Monitoring and Logging
Comprehensive Monitoring Setup
# Create monitoring script
cat > docker-monitor.sh << 'EOF'
#!/bin/bash
echo "=== Docker System Status ==="
docker system info | grep -E "(Server Version|Storage Driver|Logging Driver|Cgroup Driver)"
echo -e "\n=== Container Status ==="
docker ps --format "table {{.Names}}\t{{.Status}}\t{{.Ports}}"
echo -e "\n=== Resource Usage ==="
docker stats --no-stream --format "table {{.Container}}\t{{.CPUPerc}}\t{{.MemUsage}}\t{{.MemPerc}}"
echo -e "\n=== Disk Usage ==="
docker system df
echo -e "\n=== Recent Errors ==="
docker events --since 1h --filter type=container --filter event=die
echo -e "\n=== Network Status ==="
docker network ls
EOF
chmod +x docker-monitor.sh
Log Analysis
# Centralized logging with ELK stack
version: '3.8'
services:
app:
image: myapp
logging:
driver: "json-file"
options:
max-size: "10m"
max-file: "3"
labels: "service=myapp"
# Use syslog driver
docker run --log-driver=syslog --log-opt syslog-address=tcp://logserver:514 myapp
# Analyze container logs
docker logs --since 1h <container_name> | grep ERROR
docker logs --tail 100 <container_name> | grep -E "(error|exception|fail)"
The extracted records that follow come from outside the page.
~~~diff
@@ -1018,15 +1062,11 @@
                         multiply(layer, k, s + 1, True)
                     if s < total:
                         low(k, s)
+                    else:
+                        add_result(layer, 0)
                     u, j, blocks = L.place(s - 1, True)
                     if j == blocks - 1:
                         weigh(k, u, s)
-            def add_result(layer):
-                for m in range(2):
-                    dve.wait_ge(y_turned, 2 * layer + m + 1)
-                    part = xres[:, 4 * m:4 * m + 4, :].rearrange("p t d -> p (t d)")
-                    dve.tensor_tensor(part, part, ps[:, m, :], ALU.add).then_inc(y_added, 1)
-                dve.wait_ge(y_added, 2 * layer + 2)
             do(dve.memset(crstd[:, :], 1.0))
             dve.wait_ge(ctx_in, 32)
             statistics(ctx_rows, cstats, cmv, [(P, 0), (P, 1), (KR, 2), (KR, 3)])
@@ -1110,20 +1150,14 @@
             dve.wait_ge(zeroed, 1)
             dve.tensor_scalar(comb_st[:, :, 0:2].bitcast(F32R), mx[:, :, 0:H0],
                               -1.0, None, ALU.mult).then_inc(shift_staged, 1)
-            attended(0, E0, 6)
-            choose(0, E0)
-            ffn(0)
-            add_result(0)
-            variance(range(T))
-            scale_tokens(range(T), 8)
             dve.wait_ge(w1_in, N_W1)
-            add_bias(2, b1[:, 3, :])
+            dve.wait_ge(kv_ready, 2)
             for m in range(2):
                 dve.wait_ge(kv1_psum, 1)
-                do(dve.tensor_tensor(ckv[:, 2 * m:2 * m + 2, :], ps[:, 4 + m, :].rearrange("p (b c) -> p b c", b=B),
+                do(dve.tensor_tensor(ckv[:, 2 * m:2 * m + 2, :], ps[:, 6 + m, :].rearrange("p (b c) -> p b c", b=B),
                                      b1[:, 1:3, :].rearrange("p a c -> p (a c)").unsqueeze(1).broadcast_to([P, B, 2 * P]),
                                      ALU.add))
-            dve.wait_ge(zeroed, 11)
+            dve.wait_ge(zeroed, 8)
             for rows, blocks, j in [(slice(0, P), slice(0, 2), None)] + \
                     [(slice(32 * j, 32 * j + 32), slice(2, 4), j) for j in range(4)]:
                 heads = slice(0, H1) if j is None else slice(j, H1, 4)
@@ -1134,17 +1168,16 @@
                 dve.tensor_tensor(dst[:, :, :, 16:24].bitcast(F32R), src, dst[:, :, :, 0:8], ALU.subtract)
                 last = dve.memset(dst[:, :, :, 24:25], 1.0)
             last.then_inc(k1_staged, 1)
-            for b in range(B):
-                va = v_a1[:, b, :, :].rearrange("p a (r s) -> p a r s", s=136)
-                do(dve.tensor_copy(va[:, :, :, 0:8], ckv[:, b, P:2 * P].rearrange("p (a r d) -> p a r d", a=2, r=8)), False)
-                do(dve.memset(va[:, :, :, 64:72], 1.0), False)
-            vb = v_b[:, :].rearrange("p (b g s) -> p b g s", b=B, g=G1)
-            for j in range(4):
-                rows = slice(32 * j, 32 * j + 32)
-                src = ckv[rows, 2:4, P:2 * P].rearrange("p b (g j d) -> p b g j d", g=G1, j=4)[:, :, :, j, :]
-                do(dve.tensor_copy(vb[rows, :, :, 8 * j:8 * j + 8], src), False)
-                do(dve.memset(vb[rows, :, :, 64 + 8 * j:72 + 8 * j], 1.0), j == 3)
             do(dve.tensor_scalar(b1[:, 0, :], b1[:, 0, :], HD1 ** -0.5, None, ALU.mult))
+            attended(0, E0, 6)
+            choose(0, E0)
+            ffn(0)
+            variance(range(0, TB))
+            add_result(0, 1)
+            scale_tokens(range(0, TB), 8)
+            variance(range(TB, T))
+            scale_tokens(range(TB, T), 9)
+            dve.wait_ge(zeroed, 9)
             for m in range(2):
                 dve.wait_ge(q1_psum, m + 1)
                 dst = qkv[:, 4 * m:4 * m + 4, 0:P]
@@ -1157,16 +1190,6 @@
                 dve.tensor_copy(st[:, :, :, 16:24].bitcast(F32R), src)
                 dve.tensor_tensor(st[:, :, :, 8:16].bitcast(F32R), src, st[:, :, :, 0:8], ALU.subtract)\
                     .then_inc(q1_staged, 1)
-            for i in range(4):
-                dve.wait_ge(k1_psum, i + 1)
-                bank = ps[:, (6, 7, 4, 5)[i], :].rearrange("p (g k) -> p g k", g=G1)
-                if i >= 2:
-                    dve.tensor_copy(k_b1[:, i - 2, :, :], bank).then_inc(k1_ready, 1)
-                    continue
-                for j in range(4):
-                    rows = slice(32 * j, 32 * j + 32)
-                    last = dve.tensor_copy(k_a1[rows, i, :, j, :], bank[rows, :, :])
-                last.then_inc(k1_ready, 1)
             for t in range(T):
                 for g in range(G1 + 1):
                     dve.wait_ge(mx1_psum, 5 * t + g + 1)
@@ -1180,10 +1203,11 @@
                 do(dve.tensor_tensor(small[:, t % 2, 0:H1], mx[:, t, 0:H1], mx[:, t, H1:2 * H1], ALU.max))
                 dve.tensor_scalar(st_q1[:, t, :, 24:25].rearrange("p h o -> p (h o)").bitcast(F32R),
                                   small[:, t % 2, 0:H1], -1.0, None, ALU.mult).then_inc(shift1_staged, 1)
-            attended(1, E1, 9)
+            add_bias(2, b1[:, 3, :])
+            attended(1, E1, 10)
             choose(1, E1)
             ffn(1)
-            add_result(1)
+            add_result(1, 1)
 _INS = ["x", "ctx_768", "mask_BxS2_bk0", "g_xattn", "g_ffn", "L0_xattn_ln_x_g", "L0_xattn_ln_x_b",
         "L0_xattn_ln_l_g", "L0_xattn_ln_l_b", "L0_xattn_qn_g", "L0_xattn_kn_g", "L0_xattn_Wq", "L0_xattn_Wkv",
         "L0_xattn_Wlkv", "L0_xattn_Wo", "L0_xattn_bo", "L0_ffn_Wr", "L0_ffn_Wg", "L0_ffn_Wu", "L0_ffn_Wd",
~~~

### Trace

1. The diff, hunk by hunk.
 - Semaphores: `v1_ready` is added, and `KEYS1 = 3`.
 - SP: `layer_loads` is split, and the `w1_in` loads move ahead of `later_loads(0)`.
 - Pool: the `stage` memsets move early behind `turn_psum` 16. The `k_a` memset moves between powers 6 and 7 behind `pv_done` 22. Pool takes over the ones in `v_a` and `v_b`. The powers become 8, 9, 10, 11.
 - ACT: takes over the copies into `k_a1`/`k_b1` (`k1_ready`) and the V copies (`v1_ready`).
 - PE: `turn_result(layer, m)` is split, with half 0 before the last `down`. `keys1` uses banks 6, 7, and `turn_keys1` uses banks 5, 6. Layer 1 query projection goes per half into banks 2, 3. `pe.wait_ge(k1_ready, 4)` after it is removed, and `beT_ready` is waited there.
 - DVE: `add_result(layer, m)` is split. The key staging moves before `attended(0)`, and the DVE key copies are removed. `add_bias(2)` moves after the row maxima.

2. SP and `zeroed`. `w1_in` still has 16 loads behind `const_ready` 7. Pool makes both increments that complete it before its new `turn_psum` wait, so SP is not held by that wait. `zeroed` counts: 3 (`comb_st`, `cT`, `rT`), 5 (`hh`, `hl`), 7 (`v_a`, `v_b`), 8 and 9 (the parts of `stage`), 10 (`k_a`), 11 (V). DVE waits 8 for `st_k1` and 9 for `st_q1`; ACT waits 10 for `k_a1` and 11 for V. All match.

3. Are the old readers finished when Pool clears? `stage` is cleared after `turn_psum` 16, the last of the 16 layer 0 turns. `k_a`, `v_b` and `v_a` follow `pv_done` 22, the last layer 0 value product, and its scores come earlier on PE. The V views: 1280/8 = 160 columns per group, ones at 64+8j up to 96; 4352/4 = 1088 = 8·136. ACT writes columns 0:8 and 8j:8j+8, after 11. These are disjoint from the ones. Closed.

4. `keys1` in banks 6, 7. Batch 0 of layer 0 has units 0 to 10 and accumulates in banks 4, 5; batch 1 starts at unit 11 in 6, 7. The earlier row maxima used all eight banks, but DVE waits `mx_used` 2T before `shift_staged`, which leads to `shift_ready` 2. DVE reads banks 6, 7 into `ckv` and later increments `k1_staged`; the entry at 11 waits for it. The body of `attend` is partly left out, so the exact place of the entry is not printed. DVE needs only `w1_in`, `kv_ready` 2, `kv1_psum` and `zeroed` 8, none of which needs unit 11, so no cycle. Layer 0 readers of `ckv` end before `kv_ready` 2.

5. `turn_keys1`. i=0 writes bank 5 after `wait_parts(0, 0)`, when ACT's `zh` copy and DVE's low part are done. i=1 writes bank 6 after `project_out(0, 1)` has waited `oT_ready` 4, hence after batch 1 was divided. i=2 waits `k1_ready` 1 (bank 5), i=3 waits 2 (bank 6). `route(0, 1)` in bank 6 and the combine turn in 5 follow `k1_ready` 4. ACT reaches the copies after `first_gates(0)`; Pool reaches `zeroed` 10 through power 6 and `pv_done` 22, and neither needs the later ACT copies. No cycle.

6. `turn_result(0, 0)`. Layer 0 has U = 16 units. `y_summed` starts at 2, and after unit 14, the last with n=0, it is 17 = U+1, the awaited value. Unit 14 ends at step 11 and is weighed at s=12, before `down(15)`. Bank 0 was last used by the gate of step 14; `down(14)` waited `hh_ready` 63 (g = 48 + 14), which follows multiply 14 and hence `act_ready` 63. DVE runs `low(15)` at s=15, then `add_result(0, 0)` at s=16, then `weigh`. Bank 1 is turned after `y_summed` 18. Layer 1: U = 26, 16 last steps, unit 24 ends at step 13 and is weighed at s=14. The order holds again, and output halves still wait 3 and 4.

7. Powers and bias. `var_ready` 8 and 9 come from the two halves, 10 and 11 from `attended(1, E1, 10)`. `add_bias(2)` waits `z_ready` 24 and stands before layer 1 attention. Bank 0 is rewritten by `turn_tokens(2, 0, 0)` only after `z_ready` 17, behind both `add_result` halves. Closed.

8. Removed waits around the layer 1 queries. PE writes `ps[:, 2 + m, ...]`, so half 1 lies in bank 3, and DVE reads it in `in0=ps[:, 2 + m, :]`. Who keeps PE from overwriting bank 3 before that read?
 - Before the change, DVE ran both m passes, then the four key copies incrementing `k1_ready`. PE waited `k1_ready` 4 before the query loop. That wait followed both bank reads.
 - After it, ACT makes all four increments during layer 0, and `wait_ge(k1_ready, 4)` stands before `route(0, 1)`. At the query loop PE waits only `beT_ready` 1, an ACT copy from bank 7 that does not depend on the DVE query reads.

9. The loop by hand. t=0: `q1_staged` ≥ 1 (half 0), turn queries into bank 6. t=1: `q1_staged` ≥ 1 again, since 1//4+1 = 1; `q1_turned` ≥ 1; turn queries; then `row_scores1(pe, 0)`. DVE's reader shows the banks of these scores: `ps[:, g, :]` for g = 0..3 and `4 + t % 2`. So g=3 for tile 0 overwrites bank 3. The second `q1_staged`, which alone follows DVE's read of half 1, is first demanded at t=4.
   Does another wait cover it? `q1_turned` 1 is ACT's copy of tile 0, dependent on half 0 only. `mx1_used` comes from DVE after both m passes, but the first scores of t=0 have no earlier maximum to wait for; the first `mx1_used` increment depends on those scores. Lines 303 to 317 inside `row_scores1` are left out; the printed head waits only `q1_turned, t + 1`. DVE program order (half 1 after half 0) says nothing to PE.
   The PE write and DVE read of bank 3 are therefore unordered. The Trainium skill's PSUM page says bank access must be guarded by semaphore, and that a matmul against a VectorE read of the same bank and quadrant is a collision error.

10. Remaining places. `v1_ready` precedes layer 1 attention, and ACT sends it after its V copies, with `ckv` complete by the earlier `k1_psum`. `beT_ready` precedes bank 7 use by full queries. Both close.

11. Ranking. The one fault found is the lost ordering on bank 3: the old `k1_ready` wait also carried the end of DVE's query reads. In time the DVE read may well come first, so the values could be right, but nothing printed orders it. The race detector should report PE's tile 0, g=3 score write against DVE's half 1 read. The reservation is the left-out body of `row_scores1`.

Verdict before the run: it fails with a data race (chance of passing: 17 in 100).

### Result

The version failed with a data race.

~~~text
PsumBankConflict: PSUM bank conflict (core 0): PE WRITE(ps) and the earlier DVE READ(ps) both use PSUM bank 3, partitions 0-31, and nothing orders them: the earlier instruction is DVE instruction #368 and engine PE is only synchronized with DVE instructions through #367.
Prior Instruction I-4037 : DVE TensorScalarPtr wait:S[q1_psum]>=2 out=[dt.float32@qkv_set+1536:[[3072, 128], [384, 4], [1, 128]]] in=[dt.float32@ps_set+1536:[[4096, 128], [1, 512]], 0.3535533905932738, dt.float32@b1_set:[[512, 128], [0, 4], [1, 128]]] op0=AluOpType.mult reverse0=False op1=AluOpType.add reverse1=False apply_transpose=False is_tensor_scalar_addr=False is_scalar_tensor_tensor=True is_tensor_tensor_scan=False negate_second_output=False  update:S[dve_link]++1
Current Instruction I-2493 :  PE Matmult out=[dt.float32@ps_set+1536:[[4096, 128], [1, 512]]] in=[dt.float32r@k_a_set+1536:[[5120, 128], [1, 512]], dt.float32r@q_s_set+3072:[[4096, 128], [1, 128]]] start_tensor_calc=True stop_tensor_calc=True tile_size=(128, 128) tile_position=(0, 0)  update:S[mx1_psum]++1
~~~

Prevention and Best Practices
Proactive Monitoring
# Set up health checks
HEALTHCHECK --interval=30s --timeout=3s --start-period=5s --retries=3 \
CMD curl -f http://localhost/ || exit 1
# Use proper restart policies
docker run --restart=unless-stopped myapp
# Implement resource limits
docker run --memory=1g --cpus=1 --ulimit nofile=1024:1024 myapp
Configuration Management
# Use Docker Compose for complex applications
# Implement proper secret management
# Use multi-stage builds for optimization
# Implement proper logging strategies
# Regular security scanning and updates
Summary
This comprehensive Docker troubleshooting guide provides:
✅ Systematic diagnostic approaches for identifying and resolving Docker issues
✅ Container lifecycle troubleshooting with startup, runtime, and performance problems
✅ Network troubleshooting including firewall configuration and connectivity issues
✅ Storage and volume problem resolution with permission and mounting issues
✅ Performance optimization with resource management and monitoring
✅ Security troubleshooting with permission and access control issues
✅ Platform-specific solutions for Windows and Linux environments
✅ Advanced troubleshooting for Docker Compose and registry issues
Your Docker troubleshooting skills are now equipped with professional diagnostic tools and systematic approaches to resolve complex containerization issues efficiently.